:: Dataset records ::
==========

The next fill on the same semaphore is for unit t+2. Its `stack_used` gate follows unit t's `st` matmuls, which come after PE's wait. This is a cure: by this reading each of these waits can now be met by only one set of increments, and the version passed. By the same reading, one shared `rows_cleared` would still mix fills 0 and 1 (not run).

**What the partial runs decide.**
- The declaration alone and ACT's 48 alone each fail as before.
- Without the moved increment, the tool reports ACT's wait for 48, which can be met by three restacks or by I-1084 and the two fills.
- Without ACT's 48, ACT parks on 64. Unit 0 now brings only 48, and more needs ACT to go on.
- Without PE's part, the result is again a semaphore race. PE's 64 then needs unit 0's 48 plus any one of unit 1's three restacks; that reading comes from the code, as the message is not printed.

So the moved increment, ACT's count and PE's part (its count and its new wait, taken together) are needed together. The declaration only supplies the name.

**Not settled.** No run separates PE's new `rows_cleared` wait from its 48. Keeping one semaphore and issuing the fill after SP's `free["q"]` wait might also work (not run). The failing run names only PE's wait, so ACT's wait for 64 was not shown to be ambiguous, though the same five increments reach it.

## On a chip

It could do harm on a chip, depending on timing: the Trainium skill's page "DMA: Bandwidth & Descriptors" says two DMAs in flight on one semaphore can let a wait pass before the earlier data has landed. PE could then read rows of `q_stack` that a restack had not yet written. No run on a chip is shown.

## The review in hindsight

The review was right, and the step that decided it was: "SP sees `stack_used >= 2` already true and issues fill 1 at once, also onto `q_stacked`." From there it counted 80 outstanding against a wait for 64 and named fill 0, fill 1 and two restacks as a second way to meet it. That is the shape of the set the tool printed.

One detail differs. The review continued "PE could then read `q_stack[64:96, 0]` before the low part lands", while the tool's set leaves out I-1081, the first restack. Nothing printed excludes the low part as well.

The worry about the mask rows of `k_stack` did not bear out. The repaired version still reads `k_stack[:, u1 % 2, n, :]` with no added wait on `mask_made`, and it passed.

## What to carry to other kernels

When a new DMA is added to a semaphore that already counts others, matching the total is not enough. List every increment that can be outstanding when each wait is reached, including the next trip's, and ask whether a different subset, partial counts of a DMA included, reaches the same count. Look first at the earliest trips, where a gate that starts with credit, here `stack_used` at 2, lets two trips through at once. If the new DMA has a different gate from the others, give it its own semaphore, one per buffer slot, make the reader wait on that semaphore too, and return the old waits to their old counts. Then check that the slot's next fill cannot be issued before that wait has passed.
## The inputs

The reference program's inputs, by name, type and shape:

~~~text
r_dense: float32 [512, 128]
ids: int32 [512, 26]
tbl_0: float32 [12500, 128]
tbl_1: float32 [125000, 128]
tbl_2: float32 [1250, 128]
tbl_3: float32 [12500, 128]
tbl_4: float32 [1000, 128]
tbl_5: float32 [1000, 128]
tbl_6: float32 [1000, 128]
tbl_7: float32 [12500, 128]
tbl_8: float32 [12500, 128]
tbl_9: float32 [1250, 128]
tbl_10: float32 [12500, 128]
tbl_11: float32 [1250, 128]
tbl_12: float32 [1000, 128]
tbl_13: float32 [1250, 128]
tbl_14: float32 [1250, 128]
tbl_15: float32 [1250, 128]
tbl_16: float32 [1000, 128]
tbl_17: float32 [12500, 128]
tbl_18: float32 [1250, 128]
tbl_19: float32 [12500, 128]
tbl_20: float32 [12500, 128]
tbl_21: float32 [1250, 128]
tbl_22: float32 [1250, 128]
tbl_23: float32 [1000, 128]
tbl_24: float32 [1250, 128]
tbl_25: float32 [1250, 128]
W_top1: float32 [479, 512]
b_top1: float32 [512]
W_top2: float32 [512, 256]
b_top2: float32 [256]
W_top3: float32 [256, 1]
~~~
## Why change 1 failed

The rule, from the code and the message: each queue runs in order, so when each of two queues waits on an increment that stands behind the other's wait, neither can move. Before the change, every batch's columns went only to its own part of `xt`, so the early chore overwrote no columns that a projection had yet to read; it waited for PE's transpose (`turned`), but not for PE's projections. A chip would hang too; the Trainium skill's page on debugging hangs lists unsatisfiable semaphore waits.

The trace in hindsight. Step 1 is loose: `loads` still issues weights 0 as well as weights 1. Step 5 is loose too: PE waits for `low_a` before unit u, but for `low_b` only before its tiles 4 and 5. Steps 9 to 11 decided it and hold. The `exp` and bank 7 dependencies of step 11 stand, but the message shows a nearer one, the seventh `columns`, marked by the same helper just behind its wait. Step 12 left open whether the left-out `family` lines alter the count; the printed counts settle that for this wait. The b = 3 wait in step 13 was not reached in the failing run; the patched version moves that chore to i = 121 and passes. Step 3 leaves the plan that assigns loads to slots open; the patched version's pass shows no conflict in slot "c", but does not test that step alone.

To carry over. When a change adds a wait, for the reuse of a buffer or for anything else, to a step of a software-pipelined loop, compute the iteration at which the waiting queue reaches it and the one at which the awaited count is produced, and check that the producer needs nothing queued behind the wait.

==========

:: Goal of the exercise ::
Say only how many lines in the records carry the word "moved".

:: Solved problem ::
2